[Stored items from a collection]
------------

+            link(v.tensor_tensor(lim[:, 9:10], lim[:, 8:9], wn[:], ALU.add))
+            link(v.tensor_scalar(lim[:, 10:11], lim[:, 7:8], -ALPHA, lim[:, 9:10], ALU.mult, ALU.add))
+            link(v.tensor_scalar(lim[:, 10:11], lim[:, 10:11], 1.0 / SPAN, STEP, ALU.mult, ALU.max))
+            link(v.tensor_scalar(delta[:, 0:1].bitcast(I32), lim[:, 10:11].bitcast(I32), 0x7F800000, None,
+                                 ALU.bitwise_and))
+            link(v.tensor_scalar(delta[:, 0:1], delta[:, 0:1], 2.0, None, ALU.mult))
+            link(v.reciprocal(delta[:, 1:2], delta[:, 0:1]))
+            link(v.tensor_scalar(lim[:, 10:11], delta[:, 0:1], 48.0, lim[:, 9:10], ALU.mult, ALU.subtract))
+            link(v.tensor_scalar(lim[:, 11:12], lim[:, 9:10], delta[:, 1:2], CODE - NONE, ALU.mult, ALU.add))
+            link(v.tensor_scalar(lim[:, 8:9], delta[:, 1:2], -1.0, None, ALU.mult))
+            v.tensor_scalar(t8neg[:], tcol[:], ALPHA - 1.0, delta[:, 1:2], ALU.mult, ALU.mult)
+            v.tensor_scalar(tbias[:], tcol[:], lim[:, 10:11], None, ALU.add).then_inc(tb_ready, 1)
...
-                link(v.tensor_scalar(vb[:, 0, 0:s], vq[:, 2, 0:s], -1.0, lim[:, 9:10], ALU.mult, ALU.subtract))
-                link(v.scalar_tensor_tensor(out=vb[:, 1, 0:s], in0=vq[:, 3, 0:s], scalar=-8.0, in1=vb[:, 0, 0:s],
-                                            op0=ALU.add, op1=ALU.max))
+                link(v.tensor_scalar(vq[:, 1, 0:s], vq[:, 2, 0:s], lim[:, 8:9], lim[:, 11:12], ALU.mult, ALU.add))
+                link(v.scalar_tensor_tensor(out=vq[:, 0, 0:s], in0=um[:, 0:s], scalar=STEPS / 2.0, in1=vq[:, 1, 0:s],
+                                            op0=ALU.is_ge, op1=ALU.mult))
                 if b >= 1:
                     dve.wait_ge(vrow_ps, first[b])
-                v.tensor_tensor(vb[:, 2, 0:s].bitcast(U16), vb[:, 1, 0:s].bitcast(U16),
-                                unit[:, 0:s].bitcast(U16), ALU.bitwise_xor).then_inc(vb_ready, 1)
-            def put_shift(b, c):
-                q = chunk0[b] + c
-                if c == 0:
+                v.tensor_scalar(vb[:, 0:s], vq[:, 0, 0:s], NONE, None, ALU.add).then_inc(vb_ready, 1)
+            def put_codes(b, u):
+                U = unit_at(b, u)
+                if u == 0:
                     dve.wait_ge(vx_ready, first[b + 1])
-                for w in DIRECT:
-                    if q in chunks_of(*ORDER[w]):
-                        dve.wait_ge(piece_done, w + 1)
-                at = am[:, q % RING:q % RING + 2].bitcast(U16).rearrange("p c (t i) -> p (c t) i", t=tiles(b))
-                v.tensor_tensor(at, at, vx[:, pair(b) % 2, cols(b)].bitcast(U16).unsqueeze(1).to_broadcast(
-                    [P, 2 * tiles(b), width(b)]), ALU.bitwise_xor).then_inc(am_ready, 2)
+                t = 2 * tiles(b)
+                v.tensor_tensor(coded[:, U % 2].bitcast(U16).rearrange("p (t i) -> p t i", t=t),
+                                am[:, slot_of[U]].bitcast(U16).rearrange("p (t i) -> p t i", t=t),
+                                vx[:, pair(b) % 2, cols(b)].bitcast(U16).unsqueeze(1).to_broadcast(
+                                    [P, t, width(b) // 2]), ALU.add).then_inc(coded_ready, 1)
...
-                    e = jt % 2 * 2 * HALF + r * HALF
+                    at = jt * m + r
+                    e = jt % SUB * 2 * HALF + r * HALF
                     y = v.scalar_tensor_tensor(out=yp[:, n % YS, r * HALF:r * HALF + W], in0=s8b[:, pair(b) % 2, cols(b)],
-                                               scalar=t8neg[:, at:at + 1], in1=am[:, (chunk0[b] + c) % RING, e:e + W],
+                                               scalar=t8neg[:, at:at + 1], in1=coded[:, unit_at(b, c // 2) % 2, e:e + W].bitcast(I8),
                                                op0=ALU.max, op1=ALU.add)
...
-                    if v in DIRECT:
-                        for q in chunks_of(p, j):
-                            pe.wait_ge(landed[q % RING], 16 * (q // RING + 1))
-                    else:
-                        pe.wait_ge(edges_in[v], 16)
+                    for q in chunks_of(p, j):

------------

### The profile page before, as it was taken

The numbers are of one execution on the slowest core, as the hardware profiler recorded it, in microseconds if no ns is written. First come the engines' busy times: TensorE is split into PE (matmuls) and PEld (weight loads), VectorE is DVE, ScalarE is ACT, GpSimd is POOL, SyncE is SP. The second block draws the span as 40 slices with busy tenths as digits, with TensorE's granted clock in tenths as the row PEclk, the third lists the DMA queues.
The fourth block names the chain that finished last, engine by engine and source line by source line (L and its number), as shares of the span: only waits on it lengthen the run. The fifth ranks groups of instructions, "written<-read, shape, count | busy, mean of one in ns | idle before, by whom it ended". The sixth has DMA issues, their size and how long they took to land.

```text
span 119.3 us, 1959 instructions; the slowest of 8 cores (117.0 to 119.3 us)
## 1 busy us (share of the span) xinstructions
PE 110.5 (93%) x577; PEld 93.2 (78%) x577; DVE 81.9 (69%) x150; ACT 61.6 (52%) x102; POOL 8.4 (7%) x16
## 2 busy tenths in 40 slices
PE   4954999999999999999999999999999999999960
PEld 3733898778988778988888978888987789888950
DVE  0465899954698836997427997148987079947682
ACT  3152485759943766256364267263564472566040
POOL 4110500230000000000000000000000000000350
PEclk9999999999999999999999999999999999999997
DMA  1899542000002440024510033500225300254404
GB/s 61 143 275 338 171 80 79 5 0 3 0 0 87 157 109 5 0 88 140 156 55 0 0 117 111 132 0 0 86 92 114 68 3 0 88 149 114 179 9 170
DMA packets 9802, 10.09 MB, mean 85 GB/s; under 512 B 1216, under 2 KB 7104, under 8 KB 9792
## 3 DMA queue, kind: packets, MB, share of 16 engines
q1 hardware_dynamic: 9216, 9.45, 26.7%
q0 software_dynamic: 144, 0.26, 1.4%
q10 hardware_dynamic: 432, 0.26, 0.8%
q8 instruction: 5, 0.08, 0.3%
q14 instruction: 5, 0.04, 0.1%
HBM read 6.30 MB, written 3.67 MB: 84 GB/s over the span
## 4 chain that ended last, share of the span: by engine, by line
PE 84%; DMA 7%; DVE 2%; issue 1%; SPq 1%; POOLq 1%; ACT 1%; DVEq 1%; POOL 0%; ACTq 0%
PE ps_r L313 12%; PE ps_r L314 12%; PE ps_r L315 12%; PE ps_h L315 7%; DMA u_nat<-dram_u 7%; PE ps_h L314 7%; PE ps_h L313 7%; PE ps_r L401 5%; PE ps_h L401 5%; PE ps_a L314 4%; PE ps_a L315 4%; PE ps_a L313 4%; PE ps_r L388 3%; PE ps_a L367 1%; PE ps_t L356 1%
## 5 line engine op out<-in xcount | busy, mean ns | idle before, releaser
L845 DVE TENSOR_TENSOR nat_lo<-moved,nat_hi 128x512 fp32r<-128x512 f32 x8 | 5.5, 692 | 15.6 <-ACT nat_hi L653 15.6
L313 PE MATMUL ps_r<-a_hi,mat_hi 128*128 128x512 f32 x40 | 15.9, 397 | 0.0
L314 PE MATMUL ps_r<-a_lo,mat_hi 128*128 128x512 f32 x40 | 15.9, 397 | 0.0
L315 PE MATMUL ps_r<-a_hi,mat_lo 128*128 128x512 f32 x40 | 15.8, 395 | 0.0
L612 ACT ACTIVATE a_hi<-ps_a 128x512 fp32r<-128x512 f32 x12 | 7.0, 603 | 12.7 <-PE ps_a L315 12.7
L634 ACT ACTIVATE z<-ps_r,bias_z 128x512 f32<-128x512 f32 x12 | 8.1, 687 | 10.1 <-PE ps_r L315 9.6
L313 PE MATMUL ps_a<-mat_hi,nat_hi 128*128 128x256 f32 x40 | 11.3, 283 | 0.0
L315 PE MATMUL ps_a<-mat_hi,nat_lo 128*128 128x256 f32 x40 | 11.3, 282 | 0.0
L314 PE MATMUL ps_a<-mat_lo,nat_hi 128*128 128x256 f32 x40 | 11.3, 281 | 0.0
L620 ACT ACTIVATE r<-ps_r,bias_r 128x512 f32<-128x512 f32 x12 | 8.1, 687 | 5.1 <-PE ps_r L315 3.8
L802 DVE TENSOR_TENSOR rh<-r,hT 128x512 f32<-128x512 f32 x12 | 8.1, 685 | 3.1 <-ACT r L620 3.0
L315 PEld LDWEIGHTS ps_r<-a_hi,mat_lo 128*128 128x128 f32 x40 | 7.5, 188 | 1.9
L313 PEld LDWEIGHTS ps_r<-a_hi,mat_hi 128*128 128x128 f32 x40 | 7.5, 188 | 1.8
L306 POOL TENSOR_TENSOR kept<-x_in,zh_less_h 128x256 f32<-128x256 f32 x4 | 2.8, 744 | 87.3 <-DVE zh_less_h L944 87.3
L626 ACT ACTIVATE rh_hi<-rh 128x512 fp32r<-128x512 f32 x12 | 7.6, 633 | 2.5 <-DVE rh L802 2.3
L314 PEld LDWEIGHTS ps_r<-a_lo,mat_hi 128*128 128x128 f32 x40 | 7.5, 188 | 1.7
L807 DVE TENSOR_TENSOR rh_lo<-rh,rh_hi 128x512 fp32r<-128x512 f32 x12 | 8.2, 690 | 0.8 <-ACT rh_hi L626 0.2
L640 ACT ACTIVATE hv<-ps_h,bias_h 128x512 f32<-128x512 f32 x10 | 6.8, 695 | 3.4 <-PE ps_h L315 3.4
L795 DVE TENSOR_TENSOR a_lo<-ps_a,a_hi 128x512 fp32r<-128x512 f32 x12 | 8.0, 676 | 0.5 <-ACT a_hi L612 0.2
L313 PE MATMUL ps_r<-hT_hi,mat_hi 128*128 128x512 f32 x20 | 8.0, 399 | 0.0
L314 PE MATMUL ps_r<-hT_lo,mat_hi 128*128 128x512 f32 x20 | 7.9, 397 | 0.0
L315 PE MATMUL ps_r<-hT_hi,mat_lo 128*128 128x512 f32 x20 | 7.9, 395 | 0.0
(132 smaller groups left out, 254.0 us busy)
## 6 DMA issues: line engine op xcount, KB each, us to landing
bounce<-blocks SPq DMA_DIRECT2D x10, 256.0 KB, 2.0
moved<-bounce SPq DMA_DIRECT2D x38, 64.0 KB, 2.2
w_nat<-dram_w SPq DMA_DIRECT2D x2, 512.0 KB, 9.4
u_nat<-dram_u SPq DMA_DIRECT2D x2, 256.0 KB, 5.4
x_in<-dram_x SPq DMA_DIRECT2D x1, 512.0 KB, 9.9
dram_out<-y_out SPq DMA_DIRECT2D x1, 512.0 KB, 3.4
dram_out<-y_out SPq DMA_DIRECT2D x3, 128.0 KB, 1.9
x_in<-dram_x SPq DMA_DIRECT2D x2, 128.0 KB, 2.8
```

------------

What you give back must be the stretch above, starting at the line with "v.tensor_tensor(coded[:, U %" and ending at the line with "y = v.scalar_tensor_tensor(out=yp[:, n", copied exactly.

### [EXPECTED ANSWER]
+                v.tensor_tensor(coded[:, U % 2].bitcast(U16).rearrange("p (t i) -> p t i", t=t),
+                                am[:, slot_of[U]].bitcast(U16).rearrange("p (t i) -> p t i", t=t),
+                                vx[:, pair(b) % 2, cols(b)].bitcast(U16).unsqueeze(1).to_broadcast(
+                                    [P, t, width(b) // 2]), ALU.add).then_inc(coded_ready, 1)
...
-                    e = jt % 2 * 2 * HALF + r * HALF
+                    at = jt * m + r
+                    e = jt % SUB * 2 * HALF + r * HALF
                     y = v.scalar_tensor_tensor(out=yp[:, n % YS, r * HALF:r * HALF + W], in0=s8b[:, pair(b) % 2, cols(b)],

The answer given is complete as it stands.